:: TASK DETAILS ::
Below are some records; quote exactly the lines from the one that contains "6. Is q_hi/q_lo" through the one that contains "7. Do the DMA", inclusive, and no others.

(Data extracted from a collection)
##############################

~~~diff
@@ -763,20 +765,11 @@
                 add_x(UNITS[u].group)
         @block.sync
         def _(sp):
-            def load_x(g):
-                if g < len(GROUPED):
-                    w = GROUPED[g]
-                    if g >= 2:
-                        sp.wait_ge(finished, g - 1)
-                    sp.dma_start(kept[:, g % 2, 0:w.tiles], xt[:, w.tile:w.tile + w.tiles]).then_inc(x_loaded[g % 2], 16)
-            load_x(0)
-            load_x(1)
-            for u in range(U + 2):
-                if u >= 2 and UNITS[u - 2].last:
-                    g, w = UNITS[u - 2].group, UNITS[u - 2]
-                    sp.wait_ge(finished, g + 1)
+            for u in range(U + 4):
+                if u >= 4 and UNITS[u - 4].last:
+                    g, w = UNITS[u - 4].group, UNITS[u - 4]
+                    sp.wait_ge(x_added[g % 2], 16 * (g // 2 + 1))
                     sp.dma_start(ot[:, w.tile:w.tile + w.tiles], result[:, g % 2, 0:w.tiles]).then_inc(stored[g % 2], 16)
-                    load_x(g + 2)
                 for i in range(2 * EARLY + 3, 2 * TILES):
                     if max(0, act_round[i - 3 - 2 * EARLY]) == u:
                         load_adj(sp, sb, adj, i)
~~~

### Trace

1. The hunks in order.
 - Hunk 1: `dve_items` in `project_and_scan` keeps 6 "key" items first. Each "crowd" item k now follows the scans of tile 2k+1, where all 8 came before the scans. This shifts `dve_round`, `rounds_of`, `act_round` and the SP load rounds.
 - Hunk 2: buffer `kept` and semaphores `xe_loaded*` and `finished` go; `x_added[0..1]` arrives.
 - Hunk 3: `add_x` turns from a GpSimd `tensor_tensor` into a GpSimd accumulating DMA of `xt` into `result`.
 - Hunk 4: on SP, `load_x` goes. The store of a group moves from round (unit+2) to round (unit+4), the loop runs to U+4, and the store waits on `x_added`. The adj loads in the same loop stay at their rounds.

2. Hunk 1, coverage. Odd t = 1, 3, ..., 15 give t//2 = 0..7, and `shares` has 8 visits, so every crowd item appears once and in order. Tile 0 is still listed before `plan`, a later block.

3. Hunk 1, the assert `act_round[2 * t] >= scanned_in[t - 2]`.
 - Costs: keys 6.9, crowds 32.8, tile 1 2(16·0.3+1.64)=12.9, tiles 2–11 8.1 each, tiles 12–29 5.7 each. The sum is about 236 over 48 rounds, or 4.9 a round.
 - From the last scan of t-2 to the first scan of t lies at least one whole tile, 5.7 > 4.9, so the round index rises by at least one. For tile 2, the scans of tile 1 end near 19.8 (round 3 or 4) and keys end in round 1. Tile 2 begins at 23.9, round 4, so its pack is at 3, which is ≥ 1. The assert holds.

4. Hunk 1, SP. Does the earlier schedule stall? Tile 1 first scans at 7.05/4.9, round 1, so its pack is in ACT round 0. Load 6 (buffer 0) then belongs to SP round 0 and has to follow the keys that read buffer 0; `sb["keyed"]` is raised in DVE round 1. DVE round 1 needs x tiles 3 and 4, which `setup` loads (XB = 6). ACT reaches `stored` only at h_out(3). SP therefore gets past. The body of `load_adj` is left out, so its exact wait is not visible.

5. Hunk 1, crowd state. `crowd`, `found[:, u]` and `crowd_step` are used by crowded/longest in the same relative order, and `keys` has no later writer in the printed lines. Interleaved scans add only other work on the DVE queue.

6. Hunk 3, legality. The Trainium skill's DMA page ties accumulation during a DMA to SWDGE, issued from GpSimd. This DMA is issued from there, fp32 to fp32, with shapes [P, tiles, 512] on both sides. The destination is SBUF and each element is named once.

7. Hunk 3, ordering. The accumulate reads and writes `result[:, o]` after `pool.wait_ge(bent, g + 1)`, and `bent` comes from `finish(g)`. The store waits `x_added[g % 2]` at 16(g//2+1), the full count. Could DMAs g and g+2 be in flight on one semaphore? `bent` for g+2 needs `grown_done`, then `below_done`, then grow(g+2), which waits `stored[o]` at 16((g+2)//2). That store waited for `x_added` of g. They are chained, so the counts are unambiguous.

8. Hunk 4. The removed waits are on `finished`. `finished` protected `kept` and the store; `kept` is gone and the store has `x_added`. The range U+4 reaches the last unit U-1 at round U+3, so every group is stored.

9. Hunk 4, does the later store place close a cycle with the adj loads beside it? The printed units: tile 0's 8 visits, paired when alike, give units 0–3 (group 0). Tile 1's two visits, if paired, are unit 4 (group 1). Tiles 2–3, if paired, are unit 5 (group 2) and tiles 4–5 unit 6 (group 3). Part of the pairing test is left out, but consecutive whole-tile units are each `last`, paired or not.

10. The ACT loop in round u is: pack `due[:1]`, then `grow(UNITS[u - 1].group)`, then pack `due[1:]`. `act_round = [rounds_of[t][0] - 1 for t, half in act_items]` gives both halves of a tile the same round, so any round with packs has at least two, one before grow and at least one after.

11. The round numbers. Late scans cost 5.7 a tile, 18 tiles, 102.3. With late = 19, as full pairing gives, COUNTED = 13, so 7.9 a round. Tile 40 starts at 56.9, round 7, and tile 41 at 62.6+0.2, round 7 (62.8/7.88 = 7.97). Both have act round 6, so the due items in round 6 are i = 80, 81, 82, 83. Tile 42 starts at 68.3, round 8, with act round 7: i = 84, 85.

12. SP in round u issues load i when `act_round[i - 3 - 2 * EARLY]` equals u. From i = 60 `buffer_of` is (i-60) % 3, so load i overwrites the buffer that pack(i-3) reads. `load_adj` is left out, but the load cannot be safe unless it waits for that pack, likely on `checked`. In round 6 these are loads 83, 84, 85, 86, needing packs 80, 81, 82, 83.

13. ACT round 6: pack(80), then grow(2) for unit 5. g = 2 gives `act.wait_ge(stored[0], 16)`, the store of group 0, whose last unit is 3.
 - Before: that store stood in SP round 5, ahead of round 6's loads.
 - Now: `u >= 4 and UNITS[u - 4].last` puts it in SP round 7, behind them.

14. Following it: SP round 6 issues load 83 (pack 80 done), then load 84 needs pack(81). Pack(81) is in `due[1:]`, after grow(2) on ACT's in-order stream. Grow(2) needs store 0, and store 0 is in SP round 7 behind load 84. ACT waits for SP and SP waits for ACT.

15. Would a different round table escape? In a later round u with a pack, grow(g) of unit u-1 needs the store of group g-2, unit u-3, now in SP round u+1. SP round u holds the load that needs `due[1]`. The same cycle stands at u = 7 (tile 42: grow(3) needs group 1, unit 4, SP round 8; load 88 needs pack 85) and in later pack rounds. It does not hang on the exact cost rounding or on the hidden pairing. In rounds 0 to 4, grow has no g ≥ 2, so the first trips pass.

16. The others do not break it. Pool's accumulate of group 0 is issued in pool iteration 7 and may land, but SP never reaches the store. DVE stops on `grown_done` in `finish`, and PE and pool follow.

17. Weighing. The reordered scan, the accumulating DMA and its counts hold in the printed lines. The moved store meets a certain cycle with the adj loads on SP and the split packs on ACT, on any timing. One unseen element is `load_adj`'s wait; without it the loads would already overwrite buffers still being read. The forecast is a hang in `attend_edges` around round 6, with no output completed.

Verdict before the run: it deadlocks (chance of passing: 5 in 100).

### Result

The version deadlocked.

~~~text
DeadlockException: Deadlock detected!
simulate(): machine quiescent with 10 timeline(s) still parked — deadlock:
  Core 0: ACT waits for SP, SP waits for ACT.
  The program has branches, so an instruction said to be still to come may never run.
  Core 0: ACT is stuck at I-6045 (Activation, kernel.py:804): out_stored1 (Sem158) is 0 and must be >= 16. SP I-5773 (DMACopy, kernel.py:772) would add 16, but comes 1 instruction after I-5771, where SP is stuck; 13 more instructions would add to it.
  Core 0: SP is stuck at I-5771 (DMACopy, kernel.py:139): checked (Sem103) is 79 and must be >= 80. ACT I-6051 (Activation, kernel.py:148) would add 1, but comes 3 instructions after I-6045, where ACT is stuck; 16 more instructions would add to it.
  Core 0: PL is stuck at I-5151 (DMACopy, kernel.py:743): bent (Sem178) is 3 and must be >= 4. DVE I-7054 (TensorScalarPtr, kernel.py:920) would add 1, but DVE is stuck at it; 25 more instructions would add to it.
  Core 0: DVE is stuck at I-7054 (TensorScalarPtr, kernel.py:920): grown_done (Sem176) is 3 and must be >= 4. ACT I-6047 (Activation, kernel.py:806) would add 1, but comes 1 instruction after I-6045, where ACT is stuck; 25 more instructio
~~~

##############################

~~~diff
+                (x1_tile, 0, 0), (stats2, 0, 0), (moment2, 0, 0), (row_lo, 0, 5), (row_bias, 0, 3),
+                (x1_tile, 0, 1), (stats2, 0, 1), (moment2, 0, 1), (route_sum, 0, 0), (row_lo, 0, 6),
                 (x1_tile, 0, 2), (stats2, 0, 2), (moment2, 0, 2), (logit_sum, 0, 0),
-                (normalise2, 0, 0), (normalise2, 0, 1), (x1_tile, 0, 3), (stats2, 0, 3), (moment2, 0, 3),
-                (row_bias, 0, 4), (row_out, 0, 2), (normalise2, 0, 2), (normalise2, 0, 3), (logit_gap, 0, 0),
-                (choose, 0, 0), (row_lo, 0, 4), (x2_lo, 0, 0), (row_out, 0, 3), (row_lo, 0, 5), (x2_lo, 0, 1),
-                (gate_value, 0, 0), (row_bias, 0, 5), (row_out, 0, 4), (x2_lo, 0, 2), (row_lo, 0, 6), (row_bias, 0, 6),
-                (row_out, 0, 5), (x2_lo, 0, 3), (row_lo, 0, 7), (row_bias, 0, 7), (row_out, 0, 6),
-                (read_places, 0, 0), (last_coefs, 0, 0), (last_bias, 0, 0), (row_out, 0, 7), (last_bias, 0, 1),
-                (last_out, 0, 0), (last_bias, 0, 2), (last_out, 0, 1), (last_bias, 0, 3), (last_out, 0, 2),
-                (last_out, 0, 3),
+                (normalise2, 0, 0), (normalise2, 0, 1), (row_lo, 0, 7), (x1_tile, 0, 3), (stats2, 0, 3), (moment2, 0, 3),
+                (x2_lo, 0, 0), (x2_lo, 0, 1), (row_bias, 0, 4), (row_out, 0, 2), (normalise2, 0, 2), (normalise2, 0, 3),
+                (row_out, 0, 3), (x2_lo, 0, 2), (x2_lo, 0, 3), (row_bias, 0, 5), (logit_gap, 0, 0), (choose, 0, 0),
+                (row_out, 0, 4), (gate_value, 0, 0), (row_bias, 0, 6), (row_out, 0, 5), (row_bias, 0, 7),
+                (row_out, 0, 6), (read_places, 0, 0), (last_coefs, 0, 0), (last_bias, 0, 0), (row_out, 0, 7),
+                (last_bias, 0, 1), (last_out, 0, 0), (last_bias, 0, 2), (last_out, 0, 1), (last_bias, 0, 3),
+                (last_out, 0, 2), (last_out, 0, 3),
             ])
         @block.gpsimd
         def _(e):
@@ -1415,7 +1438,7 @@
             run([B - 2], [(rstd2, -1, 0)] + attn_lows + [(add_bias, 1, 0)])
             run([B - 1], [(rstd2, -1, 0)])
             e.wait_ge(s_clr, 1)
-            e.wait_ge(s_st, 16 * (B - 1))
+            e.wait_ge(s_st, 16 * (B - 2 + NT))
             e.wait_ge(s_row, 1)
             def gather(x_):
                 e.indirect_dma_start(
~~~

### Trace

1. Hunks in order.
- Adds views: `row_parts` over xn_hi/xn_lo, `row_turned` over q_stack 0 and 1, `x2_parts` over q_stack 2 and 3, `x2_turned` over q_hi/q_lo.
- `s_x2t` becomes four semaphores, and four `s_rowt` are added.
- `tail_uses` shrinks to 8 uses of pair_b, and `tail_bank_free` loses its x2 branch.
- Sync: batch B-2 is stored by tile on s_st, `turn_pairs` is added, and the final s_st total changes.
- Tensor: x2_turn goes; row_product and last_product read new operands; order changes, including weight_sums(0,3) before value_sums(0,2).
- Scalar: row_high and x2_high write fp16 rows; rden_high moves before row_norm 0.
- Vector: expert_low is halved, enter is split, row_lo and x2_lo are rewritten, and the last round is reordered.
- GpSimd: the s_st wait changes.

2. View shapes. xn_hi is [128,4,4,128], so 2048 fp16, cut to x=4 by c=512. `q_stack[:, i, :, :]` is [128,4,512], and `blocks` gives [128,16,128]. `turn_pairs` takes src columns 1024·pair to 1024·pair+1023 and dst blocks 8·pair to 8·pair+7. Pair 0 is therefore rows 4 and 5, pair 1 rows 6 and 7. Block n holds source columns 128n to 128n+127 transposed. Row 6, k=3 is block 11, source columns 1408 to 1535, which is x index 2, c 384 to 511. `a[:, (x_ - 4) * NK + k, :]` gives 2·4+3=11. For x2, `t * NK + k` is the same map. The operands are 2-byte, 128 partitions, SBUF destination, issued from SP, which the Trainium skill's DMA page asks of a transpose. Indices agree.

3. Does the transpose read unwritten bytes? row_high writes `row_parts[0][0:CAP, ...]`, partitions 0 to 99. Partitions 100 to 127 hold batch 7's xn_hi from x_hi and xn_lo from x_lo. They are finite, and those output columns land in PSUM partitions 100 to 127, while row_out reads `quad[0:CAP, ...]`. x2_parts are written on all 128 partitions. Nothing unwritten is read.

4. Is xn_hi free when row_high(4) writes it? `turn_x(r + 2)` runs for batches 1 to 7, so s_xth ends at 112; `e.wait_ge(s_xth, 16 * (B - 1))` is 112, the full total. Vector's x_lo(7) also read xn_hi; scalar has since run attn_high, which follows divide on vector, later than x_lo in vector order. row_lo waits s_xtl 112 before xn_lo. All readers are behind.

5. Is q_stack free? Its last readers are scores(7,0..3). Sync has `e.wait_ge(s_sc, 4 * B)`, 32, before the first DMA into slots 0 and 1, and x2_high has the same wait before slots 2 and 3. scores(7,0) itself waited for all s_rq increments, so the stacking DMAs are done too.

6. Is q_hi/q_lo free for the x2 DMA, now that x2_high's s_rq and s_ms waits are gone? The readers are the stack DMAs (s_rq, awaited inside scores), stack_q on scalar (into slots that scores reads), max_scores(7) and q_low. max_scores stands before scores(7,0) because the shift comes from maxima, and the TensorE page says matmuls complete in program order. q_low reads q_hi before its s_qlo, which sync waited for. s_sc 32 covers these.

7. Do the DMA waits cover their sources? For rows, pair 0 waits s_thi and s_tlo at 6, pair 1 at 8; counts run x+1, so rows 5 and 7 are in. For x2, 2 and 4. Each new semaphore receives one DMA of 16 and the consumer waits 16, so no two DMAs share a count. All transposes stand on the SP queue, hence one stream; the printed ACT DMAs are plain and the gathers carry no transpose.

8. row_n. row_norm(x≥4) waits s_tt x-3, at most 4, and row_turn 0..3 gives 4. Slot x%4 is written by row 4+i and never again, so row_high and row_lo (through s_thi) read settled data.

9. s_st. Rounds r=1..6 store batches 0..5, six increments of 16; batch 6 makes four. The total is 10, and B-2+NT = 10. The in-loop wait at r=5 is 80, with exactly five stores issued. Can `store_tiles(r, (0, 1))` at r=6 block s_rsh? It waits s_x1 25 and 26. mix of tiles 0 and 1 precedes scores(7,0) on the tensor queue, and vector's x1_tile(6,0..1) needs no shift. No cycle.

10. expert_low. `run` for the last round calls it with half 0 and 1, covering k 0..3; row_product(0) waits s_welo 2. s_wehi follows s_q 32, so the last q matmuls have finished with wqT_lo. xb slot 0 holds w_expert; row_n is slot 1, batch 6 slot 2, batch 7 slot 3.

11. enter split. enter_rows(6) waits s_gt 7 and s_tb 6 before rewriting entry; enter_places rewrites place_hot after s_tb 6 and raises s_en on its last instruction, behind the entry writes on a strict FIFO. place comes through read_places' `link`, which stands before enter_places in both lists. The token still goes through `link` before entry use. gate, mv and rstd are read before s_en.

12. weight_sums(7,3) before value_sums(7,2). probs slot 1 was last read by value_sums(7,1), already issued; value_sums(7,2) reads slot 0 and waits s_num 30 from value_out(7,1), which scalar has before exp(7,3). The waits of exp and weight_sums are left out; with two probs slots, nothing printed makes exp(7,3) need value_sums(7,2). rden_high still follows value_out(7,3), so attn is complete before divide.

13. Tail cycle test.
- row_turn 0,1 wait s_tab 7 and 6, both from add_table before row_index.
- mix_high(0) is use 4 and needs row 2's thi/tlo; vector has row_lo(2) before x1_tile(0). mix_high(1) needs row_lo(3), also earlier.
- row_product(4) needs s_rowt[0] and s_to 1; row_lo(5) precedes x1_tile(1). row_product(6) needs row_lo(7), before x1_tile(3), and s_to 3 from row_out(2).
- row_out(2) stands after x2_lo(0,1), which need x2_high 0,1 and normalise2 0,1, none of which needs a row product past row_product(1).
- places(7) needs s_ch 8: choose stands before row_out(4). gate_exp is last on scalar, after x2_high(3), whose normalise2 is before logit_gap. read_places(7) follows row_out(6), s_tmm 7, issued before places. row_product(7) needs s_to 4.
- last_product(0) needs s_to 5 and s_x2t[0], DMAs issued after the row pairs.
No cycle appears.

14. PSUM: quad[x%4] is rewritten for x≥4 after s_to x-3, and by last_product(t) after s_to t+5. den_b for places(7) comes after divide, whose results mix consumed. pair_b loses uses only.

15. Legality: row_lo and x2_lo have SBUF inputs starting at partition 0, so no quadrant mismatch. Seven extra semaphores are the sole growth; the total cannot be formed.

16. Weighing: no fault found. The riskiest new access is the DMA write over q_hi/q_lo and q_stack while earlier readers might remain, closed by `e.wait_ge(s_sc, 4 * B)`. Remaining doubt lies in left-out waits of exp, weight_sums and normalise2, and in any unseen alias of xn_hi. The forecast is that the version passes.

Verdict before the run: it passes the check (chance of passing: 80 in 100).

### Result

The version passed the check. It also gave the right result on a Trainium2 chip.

##############################

:: EXERCISE ANSWER ::
6. Is q_hi/q_lo free for the x2 DMA, now that x2_high's s_rq and s_ms waits are gone? The readers are the stack DMAs (s_rq, awaited inside scores), stack_q on scalar (into slots that scores reads), max_scores(7) and q_low. max_scores stands before scores(7,0) because the shift comes from maxima, and the TensorE page says matmuls complete in program order. q_low reads q_hi before its s_qlo, which sync waited for. s_sc 32 covers these.

7. Do the DMA waits cover their sources? For rows, pair 0 waits s_thi and s_tlo at 6, pair 1 at 8; counts run x+1, so rows 5 and 7 are in. For x2, 2 and 4. Each new semaphore receives one DMA of 16 and the consumer waits 16, so no two DMAs share a count. All transposes stand on the SP queue, hence one stream; the printed ACT DMAs are plain and the gathers carry no transpose.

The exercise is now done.